First, I believe the judge erred by excluding the testimony of Cynthia Kisser as to the alleged behavioral-modification practices of The Way International. The judge sustained defendants’ objection that Kisser’s expertise did not conform to an area of generally accepted explanatory theory and that her testimony was not relevant. The majority holds that the judge ruled correctly because “plaintiffs made no effort to establish that Ms. Kisser’s purported area of expertise has received general acceptance in relevant academic or scientific communities . . . .” However,

[ejxpert testimony is properly admissible when it can assist the [trier of fact] in drawing certain inferences from facts and the expert is better qualified than the [trier of fact] to draw such inferences. It is not necessary that an expert be experienced with the identical subject matter at issue or be a specialist, licensed, or even engaged in a specific profession. This Court has not adhered exclusively to the view that expert testimony must be based upon ‘generally accepted’ scientific methods. It is enough that the expert witness ‘because of his expertise is in a better position to have an opinion on the subject than is the trier of fact.’

*207State v. Evangelista, 319 N.C. 152, 163-64, 353 S.E.2d 375, 383-84 (1987) (citations omitted). It is the reliability of the scientific method, and not its popularity within a scientific community, that is the relevant focus. State v. Bullard, 312 N.C. 129, 149, 322 S.E.2d 370, 381-82 (1984). The judge, of course, enjoys “wide latitude of discretion” when deciding whether to allow expert testimony. Evangelista, 319 N.C. at 164, 353 S.E.2d at 384. That discretion, however, must be exercised in light of the correct standard.

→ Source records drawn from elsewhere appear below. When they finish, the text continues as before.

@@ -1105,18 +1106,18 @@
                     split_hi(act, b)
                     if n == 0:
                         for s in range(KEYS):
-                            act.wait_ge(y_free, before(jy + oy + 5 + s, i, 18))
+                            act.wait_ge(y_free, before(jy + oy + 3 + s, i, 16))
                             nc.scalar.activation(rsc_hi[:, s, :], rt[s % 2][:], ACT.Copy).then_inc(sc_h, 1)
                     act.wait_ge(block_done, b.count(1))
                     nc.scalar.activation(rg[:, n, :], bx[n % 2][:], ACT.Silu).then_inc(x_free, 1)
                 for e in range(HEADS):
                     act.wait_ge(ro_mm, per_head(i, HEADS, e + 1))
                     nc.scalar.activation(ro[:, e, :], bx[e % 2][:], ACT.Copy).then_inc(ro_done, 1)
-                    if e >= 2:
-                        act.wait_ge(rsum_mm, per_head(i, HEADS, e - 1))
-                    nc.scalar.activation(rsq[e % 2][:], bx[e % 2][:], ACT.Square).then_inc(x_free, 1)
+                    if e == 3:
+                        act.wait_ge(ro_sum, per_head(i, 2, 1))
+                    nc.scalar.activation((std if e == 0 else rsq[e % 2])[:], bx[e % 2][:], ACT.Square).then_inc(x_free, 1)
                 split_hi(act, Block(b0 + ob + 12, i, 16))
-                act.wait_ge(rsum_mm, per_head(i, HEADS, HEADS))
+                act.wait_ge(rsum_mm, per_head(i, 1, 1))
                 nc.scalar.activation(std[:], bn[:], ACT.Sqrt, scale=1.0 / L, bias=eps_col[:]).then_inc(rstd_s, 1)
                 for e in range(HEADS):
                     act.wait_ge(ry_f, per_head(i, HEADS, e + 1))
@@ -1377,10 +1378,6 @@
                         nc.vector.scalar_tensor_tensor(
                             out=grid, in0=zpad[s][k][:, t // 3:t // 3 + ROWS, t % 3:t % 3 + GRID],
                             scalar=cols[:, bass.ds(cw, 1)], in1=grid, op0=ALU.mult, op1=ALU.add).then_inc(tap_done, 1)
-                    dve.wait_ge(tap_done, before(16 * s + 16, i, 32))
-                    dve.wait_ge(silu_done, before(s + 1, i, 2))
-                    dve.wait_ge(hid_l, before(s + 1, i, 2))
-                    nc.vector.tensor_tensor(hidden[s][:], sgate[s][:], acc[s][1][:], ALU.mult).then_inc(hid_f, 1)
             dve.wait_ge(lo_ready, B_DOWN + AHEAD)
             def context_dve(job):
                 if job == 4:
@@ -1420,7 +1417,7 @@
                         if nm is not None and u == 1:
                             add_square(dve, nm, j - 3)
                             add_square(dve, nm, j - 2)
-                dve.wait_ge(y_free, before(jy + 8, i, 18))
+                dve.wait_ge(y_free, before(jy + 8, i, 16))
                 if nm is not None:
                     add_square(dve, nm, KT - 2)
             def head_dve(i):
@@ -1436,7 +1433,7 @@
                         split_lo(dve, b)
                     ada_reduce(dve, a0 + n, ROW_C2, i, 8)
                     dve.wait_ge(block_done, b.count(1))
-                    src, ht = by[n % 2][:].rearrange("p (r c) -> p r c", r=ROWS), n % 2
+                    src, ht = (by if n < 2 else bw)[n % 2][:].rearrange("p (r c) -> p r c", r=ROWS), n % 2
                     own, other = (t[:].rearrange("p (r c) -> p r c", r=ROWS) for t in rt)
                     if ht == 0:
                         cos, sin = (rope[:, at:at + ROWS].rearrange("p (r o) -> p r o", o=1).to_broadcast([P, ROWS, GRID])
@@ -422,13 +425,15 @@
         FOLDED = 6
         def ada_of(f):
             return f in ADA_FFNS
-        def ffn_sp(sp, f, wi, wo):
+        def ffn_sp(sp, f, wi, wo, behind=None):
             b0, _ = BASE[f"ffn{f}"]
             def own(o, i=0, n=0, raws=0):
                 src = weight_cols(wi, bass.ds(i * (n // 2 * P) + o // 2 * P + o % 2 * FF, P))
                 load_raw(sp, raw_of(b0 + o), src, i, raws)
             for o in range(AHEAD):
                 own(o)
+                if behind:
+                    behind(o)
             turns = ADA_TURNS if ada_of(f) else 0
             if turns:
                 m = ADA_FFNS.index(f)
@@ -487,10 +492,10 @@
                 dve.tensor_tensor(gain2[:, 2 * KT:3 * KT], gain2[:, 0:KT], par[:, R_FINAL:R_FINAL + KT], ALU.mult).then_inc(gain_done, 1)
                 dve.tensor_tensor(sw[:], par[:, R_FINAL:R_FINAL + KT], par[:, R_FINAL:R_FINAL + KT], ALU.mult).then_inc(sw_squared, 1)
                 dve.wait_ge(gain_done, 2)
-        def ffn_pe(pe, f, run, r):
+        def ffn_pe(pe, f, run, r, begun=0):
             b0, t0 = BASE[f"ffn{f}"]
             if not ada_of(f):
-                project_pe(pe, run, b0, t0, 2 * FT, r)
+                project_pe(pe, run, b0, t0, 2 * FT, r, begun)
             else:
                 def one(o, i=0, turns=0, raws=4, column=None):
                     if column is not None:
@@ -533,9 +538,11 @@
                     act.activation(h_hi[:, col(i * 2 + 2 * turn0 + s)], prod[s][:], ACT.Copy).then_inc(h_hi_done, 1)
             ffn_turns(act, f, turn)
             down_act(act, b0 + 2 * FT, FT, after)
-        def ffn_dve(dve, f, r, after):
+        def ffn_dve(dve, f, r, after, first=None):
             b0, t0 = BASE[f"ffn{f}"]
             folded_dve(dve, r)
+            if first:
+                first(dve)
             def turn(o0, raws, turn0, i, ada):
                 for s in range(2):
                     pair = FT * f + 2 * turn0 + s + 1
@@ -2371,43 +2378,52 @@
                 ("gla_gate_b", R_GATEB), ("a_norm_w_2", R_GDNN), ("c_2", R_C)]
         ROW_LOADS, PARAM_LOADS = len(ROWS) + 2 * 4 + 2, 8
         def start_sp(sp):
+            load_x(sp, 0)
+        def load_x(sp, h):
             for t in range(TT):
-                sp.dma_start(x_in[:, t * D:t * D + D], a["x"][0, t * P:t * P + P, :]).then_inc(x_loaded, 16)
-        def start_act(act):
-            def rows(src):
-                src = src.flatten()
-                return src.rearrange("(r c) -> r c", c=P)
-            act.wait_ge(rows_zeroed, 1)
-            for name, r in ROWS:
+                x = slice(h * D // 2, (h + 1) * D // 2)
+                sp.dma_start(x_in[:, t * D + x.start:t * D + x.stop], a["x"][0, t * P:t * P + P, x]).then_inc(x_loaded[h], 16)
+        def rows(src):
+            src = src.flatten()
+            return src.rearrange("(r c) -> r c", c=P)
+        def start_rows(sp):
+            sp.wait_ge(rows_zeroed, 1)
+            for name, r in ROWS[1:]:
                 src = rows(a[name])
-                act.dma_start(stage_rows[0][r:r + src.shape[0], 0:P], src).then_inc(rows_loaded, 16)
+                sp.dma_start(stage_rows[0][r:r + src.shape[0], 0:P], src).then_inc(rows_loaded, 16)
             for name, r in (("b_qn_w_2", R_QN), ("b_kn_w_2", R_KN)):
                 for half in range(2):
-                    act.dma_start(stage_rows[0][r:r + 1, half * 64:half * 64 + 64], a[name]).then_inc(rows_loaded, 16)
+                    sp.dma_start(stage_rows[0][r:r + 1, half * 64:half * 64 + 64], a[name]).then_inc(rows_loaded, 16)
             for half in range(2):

Accordingly, I would remand for a proper finding as to Kisser’s qualifications and, if she is found to be qualified, for additional findings of fact that include a consideration of her testimony.

Second, I respectfully disagree with the majority that the exclusion of evidence about the practices of The Way International was “harmless in th[e] context” of determining PEP’s best interests. In determining a child’s best interests, the judge may properly consider the parents’ religious beliefs and practices. Cf. In re Custody of King, 11 N.C. App. 418, 419, 181 S.E.2d 221, 221 (1971) (in finding changed circumstances, trial judge entered finding that mother participated in local church activities); see Rogers v. Rogers, 490 So.2d 1017, 1019 (Fla. Dist. Ct. App. 1986) (adopting holding of Alabama Supreme Court that beliefs and practices may be considered as factor in custody determination, but award of custody may not be conditioned on restriction of parent’s First Amendment rights); see generally Annotation, Religion as Factor in Child Custody and Visitation Cases, 22 A.L.R.4th 971 (1983). In this case, every relevant factor should have been considered, and I would not hold that the failure to do so was harmless.